The U.S. central bank trimmed its quantitative easing program to $75 billion per month, from $85 billion, at a much anticipated policy meeting last month, reducing its extraordinary support for the U.S. economy.
“It’s good that we did it,” Plosser, a hawkish Fed official, told reporters on the sidelines of a conference. But “if the economy continues to grow and strengthen I think that there’s no reason why we shouldn’t want to consider speeding the process up if we can,” he said.
“I have no problem with gradually unwinding it, but my preference would be to move a little quicker and end it sooner rather than later,” Plosser added.
Fed’s Plosser at odds with policy approach favored by Yellen
5:05pm EST
PHILADELPHIA (Reuters) – The Great Recession could have done permanent damage to potential U.S. output, a top Federal Reserve official said on Saturday, taking an indirect shot at more cyclical approaches to policy-making that is favored by many economists, including the next Fed chair.
Philadelphia Fed President Charles Plosser said in a speech he is skeptical of so-called “optimal control” approaches to monetary policy in which mathematical models are used to predict when things like unemployment and economic growth will return to more normal levels.
Fed Vice Chair Janet Yellen, who is set to take the reins at the U.S. central bank next month, has often touted this approach, including tolerating higher inflation for a short time in order to speed up the overall economic recovery.
While Yellen is a dovish backer of the Fed’s aggressive stimulus, Plosser – who regains a vote on policy this year under the Fed’s rotating system – is among the minority of hawks who oppose policies such as large-scale bond-buying.
“Measures that arbitrarily, or by assumption, assign the bulk of fluctuation in GDP to purely temporary factors may provide poor policy guidance when shocks are more permanent in nature,” he said in prepared remarks to the Korea-America Economic Association.
To recover from the recession, the U.S. central bank has held interest rates near zero since late 2008 to spur growth and hiring. It has also quadrupled the size of its balance sheet to around $4 trillion through three rounds of bond purchases aimed at holding down longer-term borrowing costs.
While gross domestic product growth rose above 4 percent in the third quarter, it has generally stayed closer to 2 percent since the recession ended in 2009, causing some to think that longer-term potential GDP growth is no longer the 3-percent rate to which Americans are accustomed.

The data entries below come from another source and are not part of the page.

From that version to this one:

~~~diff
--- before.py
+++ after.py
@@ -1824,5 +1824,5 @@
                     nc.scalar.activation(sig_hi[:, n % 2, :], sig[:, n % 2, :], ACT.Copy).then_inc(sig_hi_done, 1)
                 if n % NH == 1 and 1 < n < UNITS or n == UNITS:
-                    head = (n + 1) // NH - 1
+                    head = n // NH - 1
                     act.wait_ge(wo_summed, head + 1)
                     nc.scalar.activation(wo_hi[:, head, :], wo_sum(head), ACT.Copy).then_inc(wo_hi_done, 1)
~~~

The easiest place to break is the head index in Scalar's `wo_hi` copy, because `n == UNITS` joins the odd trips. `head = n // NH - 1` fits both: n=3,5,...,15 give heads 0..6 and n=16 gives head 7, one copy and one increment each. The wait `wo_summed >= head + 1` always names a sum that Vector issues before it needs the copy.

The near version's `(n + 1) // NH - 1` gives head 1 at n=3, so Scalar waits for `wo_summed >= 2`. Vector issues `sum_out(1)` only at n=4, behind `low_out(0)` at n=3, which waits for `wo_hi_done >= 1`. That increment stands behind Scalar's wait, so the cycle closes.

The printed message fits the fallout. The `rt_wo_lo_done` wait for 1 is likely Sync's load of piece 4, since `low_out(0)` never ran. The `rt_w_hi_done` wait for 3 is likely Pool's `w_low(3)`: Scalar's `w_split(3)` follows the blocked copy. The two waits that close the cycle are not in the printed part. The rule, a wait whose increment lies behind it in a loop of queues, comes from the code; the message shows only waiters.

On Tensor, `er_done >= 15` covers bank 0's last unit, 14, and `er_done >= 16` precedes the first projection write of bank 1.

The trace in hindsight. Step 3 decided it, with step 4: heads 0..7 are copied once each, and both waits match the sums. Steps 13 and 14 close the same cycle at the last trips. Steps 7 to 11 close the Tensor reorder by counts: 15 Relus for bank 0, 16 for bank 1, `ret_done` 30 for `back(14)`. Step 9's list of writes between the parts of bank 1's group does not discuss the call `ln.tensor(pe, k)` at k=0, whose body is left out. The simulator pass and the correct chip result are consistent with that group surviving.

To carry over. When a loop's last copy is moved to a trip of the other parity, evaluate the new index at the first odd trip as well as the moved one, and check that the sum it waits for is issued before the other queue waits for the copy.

If that is the case, the Fed’s ultra easy policy stance – including promises to keep rates near zero for a while in order to drive down joblessness – may be misdirected.
“The shock that hit the economy appears to have had very persistent, if not permanent, effects,” Plosser said. “From a statistical perspective, the economy appears to have taken a permanent hit to the output level.”
Yellen and current Fed Chairman Ben Bernanke have stressed the economic recovery has a long way to go, and that the Fed is committed to stimulus as long as needed. Yellen, who is expected to win Senate backing for the chairmanship on Monday, first mentioned an optimal control policy path in June, 2012.
Plosser said he is “skeptical” on “optimal control exercises that are derived from specific models” and not on a variety of models.
“A robust, systematic approach to policy, which is transparent and minimizes the degree to which data mismeasurement and model uncertainty affect policy, is the most promising approach to the uncertainties facing policymakers in real time,” he said.